Lettre à nos amis - éditorial de Vital Heurtebize - Président de Poètes Sans Frontières

                                                       Lettre à nos amis 


Chaque numéro de L’Étrave s’ouvre sur un éditorial du président Vital Heurtebize :
« la Lettre à nos amis »  traite d’un sujet d’actualité et de l’attitude du poète face à cette actualité. Vous en découvrirez chaque fois la pertinence voire l’impertinence ! et pourrez faire part de vos sentiments en retour.
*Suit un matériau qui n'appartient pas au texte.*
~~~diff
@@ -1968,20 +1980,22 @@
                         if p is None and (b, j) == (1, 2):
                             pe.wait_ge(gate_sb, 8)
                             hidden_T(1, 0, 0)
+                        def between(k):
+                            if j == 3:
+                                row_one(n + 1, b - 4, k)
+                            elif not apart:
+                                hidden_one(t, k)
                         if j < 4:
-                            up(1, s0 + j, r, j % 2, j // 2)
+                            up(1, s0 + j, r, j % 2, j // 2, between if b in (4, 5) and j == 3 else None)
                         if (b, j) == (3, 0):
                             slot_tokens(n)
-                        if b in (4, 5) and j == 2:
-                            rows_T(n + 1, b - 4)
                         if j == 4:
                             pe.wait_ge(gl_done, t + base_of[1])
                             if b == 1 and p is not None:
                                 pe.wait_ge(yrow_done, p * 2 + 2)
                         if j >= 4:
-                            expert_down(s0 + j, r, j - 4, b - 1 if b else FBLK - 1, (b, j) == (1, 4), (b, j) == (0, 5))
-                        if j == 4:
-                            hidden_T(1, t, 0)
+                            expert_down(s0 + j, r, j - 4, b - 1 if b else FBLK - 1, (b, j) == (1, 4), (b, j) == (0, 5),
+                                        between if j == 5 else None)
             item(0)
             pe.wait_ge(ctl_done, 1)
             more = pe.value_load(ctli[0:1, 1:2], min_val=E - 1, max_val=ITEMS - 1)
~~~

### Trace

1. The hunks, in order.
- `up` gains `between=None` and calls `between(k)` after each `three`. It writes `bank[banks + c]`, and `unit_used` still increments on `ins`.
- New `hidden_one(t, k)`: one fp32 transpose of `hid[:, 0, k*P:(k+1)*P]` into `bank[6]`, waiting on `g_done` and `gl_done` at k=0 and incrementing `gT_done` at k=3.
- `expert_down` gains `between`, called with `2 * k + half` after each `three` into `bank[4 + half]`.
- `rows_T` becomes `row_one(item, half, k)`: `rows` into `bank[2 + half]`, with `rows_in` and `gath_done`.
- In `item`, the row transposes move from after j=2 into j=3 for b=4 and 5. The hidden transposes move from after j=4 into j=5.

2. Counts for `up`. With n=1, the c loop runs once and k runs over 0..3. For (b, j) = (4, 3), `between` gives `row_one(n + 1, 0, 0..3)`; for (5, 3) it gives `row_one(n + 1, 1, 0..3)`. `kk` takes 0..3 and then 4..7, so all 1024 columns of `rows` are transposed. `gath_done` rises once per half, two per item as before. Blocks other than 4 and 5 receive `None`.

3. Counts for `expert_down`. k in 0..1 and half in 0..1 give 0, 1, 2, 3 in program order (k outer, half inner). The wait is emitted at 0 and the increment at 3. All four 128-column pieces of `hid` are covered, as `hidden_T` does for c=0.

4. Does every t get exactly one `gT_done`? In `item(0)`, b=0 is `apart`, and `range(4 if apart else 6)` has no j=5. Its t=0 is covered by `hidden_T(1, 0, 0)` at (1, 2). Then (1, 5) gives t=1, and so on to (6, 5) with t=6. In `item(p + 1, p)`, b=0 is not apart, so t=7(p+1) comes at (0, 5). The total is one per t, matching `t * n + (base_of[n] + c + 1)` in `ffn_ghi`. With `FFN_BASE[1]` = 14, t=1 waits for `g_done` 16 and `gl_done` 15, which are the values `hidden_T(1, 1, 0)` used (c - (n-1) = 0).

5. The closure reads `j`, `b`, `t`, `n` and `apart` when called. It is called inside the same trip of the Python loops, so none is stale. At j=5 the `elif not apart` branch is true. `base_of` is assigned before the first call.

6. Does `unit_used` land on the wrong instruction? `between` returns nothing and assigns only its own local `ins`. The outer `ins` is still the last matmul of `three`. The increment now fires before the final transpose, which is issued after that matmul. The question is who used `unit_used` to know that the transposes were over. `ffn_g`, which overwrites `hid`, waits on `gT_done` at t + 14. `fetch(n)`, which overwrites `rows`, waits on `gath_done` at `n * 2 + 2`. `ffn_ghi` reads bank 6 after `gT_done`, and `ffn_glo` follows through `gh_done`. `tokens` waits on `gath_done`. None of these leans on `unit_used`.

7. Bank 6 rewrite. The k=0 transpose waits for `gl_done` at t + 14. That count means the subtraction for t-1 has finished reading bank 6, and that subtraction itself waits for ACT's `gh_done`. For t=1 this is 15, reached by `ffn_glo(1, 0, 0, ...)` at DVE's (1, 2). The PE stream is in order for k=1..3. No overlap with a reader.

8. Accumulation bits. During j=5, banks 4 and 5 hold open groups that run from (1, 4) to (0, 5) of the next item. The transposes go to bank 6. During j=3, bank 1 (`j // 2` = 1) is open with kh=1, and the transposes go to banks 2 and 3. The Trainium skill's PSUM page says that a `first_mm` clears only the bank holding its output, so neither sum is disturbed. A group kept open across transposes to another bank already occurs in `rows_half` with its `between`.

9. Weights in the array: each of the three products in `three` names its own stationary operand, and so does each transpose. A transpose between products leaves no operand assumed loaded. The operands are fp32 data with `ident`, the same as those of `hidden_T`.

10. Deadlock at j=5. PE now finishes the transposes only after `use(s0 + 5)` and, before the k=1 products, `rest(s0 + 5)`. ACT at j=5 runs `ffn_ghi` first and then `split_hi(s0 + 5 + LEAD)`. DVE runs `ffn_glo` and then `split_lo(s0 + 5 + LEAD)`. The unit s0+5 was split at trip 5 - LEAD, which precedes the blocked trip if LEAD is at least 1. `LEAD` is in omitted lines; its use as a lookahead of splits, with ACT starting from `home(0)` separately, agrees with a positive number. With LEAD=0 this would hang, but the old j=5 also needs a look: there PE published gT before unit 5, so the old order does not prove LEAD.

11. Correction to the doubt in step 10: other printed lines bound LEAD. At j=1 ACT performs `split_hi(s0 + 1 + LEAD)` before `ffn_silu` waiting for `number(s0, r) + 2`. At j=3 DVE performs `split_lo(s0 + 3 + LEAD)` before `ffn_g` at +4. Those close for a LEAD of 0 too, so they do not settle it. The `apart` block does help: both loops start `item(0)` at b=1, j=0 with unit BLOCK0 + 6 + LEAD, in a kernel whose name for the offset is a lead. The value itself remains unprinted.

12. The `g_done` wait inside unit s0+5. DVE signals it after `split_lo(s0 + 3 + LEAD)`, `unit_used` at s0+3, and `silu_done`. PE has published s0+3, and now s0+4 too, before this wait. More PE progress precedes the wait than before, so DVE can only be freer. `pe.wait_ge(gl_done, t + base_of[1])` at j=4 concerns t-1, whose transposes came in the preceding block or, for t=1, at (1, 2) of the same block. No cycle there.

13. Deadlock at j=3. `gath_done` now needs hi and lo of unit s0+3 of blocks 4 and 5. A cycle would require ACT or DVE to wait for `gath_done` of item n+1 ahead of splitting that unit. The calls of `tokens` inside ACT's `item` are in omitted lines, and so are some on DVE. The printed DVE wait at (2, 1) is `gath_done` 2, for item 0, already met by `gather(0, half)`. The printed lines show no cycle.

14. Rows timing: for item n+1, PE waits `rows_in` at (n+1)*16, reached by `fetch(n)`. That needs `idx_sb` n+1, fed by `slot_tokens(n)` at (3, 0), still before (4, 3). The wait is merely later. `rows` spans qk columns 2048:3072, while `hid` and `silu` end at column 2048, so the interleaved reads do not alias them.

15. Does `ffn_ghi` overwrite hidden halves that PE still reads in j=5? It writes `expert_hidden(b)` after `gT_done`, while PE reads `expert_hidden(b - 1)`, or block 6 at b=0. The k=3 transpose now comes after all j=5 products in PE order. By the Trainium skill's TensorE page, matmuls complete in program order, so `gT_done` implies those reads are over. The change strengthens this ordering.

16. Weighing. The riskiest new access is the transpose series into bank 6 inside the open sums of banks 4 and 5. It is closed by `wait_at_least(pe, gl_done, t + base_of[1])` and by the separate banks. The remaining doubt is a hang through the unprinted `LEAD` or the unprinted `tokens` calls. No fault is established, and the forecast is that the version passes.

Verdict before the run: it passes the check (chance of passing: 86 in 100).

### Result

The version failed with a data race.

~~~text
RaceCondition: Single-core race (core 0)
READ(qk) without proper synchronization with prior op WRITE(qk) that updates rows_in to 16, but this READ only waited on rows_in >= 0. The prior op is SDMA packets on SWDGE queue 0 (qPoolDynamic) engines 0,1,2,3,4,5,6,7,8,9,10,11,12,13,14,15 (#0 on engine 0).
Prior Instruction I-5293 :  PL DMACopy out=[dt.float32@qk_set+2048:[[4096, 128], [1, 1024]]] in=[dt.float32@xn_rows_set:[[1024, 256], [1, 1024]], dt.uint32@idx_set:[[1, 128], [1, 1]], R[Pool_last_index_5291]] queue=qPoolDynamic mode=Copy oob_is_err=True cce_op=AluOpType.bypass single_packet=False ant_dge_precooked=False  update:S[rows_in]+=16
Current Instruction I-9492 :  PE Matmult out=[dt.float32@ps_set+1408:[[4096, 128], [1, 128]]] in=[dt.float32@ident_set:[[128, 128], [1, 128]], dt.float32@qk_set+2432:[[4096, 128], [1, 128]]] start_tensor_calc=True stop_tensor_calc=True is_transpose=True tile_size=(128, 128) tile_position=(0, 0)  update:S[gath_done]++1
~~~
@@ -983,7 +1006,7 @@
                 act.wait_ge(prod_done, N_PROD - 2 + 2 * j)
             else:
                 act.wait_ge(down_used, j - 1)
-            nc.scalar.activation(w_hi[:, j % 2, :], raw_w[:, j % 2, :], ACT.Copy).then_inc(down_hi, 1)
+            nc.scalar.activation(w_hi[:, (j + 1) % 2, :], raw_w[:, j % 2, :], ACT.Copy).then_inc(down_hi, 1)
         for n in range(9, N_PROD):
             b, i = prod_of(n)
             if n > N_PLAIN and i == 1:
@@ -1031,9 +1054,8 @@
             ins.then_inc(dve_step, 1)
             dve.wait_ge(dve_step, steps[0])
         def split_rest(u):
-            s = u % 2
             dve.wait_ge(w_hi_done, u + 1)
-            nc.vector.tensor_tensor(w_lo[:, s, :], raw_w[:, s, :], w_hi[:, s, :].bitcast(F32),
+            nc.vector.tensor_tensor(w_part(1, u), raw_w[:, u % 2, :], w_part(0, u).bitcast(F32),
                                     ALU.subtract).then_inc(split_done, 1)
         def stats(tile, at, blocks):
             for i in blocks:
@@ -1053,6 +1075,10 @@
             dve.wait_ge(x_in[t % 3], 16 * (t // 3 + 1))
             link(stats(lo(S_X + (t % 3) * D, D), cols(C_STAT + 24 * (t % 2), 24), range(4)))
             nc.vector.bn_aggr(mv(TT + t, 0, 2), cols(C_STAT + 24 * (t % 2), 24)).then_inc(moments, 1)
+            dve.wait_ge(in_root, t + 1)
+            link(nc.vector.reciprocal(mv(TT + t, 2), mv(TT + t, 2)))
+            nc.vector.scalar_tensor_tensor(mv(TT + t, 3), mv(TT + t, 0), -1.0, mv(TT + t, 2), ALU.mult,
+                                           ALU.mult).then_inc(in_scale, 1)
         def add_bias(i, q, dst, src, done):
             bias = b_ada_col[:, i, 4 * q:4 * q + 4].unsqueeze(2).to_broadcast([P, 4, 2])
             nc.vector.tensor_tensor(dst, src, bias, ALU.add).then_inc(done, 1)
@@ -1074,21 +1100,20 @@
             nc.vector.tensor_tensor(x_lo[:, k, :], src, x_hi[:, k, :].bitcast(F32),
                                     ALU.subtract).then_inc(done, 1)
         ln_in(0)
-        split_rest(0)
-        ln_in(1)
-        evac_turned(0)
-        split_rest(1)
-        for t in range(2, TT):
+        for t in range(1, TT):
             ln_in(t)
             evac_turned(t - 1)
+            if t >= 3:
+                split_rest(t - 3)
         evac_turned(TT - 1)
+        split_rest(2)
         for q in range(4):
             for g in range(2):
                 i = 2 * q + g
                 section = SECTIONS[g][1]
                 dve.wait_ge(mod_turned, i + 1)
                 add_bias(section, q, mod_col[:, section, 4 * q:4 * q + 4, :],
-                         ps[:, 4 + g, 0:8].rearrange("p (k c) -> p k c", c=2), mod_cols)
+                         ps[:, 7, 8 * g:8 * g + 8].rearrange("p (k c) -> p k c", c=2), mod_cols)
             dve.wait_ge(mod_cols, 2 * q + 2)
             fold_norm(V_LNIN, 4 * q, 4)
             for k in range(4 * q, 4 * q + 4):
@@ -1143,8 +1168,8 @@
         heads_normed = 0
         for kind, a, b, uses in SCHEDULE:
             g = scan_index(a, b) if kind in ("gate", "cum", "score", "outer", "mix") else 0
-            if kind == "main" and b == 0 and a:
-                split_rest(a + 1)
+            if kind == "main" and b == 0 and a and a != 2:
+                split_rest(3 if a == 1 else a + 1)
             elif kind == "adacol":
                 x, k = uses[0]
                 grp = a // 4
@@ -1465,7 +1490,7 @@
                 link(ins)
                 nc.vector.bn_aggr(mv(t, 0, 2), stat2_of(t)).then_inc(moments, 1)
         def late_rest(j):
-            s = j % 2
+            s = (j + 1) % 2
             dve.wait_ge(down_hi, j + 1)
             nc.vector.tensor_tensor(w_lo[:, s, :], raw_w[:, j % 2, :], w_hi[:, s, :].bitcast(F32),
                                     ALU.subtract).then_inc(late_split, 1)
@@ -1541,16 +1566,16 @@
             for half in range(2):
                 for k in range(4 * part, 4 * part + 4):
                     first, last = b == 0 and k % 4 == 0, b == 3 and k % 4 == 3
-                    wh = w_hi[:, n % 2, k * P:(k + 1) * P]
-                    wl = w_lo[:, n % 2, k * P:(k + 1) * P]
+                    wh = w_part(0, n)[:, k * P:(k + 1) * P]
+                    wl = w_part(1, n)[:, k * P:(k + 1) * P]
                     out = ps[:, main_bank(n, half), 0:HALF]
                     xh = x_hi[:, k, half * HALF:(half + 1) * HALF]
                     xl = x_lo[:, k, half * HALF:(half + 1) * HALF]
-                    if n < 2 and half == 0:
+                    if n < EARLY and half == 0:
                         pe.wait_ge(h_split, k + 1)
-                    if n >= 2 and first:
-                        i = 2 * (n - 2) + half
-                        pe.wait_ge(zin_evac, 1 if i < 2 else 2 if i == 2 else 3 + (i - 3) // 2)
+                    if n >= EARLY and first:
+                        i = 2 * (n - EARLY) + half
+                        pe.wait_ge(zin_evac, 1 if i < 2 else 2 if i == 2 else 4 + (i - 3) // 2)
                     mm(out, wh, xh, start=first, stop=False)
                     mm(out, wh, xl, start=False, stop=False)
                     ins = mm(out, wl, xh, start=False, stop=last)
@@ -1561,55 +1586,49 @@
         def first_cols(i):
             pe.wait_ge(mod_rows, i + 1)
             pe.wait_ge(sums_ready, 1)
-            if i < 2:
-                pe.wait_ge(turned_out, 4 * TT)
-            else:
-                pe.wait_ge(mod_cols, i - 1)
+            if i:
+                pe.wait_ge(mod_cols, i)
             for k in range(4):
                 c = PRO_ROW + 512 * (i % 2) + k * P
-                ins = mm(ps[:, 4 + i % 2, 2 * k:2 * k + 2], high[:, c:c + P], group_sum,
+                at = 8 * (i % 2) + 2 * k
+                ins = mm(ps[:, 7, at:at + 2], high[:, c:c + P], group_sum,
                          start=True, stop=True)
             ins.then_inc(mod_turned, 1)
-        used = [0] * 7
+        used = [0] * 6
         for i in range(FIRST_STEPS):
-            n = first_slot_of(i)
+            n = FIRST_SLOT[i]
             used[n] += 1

À L’Étrave, nous sommes très soucieux pour tout ce qui relève de la liberté d’expression.


   Le Poète, 
l'existence et la vie.

 

Vous me demandez souvent, chers amis, quelle différence je semble faire entre l’existence et la vie. C’est que je ne « semble » pas, j’en fais vraiment une !... L’existence est pour moi ce passage que nous accomplissons sur terre, cette parenthèse qui s’ouvre à la naissance et se ferme avec la mort, ce temps de souffrances morales et physiques qui nous sont imposées. La vie, nous en avons un avant-goût, déjà au cours de l’existence même, quand nous surmontons ces multiples épreuves qui se présentent à nous, comme autant de « petites morts », jusqu’à l’épreuve finale.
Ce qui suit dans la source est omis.